Records from a data collection

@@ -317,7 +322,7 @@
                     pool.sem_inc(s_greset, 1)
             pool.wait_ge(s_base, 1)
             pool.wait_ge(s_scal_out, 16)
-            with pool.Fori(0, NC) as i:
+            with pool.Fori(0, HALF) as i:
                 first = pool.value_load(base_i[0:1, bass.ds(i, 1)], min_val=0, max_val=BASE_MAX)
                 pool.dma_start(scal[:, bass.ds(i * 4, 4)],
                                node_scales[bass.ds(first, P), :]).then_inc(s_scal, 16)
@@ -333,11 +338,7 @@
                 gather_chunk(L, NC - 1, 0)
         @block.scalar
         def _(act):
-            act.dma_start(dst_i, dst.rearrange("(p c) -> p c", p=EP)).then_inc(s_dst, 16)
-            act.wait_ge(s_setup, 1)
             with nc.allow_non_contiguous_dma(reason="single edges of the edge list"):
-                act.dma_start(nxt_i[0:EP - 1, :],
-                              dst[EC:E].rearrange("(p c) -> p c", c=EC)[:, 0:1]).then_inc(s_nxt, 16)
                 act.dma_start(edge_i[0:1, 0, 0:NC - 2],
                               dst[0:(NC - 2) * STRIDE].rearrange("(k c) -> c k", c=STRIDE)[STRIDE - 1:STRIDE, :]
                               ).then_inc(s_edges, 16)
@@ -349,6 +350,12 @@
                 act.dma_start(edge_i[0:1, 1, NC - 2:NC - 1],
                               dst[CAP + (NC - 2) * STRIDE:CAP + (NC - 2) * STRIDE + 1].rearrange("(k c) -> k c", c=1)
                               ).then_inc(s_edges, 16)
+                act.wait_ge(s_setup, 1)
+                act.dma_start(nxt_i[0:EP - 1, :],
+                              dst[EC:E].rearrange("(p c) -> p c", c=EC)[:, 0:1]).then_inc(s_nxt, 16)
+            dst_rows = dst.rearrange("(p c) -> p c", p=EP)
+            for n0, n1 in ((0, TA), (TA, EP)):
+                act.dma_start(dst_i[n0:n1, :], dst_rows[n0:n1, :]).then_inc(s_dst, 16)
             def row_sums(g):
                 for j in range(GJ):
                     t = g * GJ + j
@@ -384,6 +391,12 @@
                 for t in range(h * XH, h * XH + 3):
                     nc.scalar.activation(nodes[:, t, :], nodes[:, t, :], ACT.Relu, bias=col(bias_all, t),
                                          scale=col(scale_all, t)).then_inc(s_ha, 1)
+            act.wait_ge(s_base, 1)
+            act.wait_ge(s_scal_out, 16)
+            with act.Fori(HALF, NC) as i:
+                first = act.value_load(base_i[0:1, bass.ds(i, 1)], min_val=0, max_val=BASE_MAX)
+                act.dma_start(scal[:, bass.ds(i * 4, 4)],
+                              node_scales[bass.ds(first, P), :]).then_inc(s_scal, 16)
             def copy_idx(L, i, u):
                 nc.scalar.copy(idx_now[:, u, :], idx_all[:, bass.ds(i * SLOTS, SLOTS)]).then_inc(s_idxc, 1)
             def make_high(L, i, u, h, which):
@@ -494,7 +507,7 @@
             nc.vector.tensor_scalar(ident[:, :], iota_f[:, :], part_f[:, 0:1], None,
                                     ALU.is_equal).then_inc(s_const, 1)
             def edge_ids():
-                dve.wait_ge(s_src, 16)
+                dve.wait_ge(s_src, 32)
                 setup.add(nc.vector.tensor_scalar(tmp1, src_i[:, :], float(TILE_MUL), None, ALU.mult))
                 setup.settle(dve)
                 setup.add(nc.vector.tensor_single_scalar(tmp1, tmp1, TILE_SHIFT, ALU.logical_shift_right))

* * *

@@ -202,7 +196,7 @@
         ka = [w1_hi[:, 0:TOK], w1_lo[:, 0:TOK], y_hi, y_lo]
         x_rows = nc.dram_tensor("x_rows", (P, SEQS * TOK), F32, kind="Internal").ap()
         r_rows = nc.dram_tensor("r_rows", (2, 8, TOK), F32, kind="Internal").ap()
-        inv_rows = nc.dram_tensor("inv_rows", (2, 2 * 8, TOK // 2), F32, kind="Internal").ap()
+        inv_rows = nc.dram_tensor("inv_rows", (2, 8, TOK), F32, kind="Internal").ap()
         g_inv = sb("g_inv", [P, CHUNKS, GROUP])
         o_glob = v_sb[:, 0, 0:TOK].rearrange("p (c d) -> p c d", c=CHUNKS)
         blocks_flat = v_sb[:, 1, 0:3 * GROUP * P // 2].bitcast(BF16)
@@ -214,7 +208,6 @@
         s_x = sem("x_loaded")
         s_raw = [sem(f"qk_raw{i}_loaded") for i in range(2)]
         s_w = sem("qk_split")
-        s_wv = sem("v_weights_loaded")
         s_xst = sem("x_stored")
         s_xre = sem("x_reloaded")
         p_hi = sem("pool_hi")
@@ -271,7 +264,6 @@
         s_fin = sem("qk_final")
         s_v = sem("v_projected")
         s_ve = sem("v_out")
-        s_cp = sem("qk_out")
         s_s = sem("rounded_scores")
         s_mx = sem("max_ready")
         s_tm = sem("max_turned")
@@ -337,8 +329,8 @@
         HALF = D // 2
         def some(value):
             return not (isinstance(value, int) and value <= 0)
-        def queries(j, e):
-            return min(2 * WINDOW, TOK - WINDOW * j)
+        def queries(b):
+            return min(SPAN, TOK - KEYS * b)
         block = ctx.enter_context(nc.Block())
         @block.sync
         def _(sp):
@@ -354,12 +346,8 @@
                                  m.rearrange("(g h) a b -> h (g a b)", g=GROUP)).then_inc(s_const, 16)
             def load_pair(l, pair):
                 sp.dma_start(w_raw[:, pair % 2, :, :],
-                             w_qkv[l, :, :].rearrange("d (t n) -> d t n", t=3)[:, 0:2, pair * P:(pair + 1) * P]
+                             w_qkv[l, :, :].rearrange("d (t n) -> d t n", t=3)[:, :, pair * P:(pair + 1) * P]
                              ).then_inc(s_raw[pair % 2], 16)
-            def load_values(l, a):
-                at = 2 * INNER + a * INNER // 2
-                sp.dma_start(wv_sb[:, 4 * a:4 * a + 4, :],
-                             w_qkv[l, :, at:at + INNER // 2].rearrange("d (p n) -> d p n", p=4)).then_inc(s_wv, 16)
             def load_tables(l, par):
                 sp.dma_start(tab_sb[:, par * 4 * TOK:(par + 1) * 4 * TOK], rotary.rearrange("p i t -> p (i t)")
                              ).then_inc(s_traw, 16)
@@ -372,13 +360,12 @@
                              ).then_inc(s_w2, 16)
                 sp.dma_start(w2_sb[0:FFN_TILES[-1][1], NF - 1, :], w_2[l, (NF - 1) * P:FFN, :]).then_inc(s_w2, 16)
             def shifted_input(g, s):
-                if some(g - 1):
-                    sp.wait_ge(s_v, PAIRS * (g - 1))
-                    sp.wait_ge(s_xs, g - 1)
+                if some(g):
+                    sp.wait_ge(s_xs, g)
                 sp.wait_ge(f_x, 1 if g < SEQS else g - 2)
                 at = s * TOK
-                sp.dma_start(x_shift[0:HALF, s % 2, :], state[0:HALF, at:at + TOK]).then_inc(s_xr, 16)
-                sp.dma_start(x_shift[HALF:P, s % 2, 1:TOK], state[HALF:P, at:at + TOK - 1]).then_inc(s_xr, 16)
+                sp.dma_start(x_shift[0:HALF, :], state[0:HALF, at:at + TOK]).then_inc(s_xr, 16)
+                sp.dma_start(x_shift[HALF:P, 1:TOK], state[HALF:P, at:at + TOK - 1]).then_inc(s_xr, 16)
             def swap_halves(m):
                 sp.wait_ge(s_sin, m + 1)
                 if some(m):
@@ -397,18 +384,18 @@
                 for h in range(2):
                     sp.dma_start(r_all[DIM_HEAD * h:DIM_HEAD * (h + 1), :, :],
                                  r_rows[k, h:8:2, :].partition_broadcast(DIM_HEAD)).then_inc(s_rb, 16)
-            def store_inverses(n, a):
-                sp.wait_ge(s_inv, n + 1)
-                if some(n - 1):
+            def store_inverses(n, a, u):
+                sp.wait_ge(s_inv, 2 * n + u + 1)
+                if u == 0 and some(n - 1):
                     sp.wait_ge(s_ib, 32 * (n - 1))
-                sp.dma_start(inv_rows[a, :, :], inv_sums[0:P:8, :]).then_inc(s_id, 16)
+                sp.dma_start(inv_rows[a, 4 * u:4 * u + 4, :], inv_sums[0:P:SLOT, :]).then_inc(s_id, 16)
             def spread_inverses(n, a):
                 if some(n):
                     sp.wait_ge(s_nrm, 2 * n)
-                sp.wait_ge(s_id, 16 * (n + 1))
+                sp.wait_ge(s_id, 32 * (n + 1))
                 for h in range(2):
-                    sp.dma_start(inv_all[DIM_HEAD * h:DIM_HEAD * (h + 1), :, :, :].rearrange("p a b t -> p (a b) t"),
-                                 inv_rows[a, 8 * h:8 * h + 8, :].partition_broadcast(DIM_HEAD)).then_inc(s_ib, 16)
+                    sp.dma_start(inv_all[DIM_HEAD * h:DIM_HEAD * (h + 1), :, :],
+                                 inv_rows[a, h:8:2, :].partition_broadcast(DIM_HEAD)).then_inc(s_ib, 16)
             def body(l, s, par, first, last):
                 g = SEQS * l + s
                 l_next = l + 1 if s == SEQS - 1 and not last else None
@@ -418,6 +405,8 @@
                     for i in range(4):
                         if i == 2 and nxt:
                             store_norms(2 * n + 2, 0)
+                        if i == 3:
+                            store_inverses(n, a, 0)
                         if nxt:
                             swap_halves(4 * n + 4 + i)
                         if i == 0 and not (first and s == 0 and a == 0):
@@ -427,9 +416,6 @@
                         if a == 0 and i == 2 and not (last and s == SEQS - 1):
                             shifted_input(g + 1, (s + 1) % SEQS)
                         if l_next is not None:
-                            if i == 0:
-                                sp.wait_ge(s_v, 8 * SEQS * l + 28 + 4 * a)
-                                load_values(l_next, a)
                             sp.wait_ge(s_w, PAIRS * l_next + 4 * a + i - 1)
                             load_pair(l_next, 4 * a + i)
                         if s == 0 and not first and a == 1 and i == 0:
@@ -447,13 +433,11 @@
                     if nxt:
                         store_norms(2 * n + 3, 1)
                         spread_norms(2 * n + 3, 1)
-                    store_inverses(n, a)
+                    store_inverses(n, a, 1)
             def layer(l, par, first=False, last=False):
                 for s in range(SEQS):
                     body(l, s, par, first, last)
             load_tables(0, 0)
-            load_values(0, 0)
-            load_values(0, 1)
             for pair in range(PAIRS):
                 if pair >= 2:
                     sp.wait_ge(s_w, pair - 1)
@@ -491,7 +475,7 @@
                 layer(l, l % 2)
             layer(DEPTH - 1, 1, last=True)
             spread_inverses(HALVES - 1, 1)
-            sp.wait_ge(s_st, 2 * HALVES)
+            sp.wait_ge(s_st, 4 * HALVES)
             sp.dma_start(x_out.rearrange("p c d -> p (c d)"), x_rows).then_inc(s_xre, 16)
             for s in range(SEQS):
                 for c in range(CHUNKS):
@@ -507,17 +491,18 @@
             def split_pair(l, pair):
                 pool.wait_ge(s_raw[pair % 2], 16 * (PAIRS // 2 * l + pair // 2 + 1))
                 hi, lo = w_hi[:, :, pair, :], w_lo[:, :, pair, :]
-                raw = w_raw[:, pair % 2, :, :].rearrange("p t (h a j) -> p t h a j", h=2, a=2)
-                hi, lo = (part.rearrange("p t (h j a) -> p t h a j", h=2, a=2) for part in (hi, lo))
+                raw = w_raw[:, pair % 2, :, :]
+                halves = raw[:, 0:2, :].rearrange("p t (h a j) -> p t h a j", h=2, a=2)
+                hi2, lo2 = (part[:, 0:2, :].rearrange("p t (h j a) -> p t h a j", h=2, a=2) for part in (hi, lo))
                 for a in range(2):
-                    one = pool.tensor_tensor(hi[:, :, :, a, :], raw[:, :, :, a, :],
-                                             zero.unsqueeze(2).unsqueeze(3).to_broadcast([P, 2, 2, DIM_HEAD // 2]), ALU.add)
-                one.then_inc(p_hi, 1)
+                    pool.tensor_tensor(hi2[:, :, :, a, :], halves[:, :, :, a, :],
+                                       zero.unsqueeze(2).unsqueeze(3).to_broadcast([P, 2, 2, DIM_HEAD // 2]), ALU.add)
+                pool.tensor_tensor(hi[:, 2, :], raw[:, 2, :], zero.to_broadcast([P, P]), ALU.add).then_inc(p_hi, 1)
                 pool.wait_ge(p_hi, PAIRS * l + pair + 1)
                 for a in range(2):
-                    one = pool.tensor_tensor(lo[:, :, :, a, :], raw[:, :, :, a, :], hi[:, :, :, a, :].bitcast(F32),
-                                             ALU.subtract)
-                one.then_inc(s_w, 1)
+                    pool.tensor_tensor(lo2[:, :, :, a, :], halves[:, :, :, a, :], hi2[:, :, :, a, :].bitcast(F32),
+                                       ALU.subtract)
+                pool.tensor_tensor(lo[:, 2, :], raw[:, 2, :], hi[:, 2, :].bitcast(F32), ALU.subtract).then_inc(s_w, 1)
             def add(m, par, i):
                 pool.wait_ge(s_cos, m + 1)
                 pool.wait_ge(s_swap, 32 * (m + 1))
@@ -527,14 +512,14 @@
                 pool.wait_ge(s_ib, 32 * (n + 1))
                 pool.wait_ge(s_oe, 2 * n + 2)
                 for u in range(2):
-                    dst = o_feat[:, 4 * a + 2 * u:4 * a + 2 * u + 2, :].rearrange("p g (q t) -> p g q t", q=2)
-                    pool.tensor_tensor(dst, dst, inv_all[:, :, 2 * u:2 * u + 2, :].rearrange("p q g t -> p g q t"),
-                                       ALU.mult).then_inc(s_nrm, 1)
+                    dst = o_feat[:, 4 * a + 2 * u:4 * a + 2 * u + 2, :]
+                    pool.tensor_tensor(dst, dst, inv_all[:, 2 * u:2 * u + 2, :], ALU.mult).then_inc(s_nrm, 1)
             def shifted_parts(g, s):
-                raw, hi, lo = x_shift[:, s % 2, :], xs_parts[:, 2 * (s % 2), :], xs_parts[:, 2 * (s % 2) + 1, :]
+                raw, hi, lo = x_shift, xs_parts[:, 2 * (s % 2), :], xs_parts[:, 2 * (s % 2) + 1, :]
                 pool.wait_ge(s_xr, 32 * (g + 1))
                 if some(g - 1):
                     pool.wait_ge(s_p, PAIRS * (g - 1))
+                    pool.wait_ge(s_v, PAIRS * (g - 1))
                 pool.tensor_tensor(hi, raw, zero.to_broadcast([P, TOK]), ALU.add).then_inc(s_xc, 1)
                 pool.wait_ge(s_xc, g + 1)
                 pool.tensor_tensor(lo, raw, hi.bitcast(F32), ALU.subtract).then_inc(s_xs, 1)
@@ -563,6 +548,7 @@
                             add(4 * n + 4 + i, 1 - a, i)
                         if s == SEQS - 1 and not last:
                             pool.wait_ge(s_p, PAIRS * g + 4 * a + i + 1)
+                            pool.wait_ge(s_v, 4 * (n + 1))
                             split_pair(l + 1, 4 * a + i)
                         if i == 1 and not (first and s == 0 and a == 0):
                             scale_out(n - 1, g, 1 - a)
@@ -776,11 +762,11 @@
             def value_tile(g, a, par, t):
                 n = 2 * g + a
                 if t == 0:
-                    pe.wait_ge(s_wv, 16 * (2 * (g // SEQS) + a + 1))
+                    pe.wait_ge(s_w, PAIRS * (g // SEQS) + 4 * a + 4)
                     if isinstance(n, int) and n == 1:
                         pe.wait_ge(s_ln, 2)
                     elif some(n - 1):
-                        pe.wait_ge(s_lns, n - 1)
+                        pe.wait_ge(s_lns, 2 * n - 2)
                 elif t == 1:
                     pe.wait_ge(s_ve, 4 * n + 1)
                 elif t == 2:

- Instructions for the task:
The reply should consist solely of the lines above from the one that has "h:8:2, :].partition_broadcast(DIM_HEAD)).then_inc(s_ib, 16)" through the one that has "if i == 2 and", reproduced exactly.

- The completed task:
+                                 inv_rows[a, h:8:2, :].partition_broadcast(DIM_HEAD)).then_inc(s_ib, 16)
             def body(l, s, par, first, last):
                 g = SEQS * l + s
                 l_next = l + 1 if s == SEQS - 1 and not last else None
@@ -418,6 +405,8 @@
                     for i in range(4):
                         if i == 2 and nxt:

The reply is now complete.